* [WORK REQUEST]
Match the string "waits" against each line below, and copy every line that matches.

[Saved data entries]
────
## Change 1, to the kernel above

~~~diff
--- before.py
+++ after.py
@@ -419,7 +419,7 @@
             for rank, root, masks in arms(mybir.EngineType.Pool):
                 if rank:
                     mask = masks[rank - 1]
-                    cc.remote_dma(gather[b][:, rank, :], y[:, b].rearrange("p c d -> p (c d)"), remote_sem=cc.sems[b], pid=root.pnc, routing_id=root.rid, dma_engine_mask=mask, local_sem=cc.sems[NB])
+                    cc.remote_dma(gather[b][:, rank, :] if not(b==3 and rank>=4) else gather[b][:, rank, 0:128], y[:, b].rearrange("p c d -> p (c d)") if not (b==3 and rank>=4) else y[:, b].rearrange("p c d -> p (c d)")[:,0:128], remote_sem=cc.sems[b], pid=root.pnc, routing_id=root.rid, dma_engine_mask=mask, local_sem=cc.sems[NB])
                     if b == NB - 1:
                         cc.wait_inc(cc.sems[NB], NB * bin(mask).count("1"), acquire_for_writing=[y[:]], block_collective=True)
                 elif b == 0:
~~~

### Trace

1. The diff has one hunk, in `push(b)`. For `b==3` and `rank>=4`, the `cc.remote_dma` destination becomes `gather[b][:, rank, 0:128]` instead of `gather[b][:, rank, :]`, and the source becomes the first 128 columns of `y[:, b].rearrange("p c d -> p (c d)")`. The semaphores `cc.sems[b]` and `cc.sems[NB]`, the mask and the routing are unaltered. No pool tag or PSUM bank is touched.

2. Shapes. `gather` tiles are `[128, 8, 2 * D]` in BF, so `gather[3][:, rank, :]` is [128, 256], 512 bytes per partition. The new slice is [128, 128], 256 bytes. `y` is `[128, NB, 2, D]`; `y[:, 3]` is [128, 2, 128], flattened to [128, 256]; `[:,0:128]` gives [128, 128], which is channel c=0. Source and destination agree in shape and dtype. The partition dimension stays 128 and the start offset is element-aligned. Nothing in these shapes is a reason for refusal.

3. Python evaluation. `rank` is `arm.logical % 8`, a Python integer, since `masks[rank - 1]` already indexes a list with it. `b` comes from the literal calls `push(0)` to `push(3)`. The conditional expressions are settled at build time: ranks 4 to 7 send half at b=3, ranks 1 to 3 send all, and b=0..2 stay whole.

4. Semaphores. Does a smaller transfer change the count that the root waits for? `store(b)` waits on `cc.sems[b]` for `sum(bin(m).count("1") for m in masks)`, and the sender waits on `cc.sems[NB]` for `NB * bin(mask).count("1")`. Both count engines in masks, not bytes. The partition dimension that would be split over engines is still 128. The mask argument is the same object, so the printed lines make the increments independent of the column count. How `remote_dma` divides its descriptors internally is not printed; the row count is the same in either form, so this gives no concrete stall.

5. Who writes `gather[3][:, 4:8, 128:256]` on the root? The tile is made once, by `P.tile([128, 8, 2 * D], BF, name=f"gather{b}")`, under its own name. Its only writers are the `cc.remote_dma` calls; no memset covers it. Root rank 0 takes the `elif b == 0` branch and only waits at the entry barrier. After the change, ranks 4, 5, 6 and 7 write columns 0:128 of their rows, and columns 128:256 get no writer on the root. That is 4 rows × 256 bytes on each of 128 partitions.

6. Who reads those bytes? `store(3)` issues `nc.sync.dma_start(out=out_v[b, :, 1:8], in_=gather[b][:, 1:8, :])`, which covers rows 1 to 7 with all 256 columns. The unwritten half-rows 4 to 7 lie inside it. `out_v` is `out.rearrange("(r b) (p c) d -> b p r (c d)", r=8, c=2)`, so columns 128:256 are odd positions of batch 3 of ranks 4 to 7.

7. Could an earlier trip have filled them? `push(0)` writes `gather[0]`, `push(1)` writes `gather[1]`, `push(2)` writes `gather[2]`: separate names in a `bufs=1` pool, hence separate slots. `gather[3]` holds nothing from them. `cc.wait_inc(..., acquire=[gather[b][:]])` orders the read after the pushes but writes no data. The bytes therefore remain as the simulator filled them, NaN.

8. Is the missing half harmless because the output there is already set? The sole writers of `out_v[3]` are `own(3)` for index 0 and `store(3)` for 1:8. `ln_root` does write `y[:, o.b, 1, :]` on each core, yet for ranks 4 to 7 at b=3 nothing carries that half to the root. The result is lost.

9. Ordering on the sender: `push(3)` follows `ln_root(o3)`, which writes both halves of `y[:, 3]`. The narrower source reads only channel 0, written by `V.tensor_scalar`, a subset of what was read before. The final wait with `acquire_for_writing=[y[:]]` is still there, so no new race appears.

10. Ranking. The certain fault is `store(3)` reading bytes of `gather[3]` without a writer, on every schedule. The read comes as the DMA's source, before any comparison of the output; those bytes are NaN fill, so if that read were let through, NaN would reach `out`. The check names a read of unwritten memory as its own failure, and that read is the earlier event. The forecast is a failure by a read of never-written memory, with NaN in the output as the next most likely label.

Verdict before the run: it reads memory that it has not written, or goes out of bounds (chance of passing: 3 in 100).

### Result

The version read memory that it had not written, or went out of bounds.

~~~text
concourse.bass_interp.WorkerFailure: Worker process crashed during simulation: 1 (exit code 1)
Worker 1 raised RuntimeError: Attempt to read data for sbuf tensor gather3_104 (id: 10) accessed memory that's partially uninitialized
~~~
────
* [RESPONSE TO THIS EXERCISE]
4. Semaphores. Does a smaller transfer change the count that the root waits for? `store(b)` waits on `cc.sems[b]` for `sum(bin(m).count("1") for m in masks)`, and the sender waits on `cc.sems[NB]` for `NB * bin(mask).count("1")`. Both count engines in masks, not bytes. The partition dimension that would be split over engines is still 128. The mask argument is the same object, so the printed lines make the increments independent of the column count. How `remote_dma` divides its descriptors internally is not printed; the row count is the same in either form, so this gives no concrete stall.
5. Who writes `gather[3][:, 4:8, 128:256]` on the root? The tile is made once, by `P.tile([128, 8, 2 * D], BF, name=f"gather{b}")`, under its own name. Its only writers are the `cc.remote_dma` calls; no memset covers it. Root rank 0 takes the `elif b == 0` branch and only waits at the entry barrier. After the change, ranks 4, 5, 6 and 7 write columns 0:128 of their rows, and columns 128:256 get no writer on the root. That is 4 rows × 256 bytes on each of 128 partitions.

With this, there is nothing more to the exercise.